The prayers for the Pope of the day consist, first of a responsory in honour of St Peter – with an added versicle commemorative of the permission granted by the Pope, who alone may bind and loose, that their Order be established to seek for rest – and then follows the expected Kyrie, Lord's Prayer, versicle and collect:

R/. Quodcumque ligaveris ſuper terram, erit ligatum et in cælis: * Et quodcumque ſolveris ſuper terram, erit ſolutum etIn cælis
V/. Et ego dico tibi quia tu es Petrus, et ſuper hanc petram ædificabo Eccleſiam meam. * Et quodcumque ſolveris ſuper terram, erit ſolutum etIn cælis
V/. Dormite jam et requieſcite.In cælis. 
Gloria Patri, et Filio, et Spiritui Sancto. 
R/. Quodcumque ligaveris ſuper terram, erit ligatum et in cælis: * Et quodcumque ſolveris ſuper terram, erit ſolutum etIn cælis.

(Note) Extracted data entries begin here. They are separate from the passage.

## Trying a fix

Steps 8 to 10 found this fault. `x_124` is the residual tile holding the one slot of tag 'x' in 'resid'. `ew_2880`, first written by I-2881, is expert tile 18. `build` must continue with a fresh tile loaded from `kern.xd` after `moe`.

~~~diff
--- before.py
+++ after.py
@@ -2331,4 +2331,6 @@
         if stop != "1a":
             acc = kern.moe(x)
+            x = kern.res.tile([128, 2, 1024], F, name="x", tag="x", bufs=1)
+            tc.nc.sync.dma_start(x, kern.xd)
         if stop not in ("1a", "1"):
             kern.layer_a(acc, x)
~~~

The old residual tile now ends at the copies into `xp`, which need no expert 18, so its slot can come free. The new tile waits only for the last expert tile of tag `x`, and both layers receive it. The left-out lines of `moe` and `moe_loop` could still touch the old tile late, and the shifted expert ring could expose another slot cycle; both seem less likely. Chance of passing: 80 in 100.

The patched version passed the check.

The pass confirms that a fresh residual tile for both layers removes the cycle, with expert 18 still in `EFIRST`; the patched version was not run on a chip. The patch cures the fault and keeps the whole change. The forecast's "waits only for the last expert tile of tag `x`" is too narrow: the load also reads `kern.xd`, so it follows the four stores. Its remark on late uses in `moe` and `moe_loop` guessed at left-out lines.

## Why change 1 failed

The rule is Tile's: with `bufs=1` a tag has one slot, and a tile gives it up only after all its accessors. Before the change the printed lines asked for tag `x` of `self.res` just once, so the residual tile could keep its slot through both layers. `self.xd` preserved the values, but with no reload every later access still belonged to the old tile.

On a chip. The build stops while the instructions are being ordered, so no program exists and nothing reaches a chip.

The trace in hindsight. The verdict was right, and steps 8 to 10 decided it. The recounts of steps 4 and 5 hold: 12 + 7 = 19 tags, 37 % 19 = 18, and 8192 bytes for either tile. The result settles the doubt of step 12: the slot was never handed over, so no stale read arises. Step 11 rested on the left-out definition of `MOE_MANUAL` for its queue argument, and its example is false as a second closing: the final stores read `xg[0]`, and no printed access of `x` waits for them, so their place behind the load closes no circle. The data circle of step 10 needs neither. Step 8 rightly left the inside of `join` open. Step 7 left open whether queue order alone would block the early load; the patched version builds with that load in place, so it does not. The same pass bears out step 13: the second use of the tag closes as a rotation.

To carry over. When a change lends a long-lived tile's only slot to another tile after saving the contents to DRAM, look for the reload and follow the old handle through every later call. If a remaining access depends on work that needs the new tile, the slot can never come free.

Kyrie, eleiſon. Chriſte, eleiſon. Kyrie, eleiſon. 
Pater noſter (ſecreto uſque ad)
V/. Et ne nos inducas in tentationem.
R/. Sed libera nos a malo.
V/. Oremus pro Domino Papa
R/. Dominus conſervet eum, et vivificet eum, et beatum faciat eum in terra, et non tradat eum in animam inimicorum ejus.

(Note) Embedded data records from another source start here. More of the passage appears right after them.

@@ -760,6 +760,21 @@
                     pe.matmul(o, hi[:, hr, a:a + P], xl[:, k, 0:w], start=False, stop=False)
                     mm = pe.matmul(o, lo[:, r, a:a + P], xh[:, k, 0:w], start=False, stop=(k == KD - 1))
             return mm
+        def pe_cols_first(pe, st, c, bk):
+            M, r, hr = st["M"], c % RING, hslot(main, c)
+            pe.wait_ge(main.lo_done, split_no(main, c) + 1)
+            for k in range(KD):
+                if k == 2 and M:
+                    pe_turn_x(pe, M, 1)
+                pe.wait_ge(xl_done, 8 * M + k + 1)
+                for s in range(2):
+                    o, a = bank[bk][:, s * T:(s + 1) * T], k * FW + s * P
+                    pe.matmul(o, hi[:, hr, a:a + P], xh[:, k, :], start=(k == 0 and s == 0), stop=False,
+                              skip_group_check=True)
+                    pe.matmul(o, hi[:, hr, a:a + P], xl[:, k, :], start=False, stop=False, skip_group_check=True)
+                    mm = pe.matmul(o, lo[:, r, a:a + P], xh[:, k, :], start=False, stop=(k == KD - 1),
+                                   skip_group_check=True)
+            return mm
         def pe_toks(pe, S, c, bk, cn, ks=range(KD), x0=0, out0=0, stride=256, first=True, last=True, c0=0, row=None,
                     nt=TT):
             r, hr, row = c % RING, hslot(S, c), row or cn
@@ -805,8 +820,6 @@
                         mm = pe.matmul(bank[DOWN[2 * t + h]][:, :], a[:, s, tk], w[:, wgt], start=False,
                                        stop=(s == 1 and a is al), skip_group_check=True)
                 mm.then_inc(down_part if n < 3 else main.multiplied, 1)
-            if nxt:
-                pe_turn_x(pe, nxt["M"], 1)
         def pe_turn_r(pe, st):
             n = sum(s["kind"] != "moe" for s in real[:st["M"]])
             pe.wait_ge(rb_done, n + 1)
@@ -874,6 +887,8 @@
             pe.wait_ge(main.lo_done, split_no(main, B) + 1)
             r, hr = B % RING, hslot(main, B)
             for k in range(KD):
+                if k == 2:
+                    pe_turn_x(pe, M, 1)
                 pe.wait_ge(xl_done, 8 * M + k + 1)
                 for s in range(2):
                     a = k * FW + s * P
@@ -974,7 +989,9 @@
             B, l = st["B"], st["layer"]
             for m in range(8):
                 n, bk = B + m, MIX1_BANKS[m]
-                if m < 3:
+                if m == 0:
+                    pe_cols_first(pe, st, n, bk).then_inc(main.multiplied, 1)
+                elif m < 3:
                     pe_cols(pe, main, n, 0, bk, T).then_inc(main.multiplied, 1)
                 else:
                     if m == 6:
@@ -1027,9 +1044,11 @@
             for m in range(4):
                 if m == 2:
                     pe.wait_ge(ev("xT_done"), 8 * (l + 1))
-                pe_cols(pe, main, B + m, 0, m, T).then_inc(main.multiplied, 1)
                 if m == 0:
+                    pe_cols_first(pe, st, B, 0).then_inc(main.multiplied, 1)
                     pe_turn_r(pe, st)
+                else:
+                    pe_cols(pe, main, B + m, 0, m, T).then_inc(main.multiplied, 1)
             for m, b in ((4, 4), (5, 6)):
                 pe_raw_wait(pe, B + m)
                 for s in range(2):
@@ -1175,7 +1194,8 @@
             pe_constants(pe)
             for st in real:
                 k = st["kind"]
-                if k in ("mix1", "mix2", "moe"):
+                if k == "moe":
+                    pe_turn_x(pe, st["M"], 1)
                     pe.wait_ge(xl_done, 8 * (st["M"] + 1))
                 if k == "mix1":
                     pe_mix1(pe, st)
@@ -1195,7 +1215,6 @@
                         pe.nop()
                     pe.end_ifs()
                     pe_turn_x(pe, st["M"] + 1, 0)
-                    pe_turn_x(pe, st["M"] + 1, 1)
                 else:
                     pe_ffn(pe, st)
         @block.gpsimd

Or. Omnipotens ſempiterne Deus, qui facis mirabilia magna ſolus, prætende ſuper famulum tuum N. Papam noſtrum, et ſuper cunctas congregationes illi commiſſas ſpiritum gratiæ ſalutaris: et ut in veritate tibi complaceant, perpetuum eis rorem tuæ benedictionis infunde. Per Chriſtum Dominum noſtrum. R/. Amen.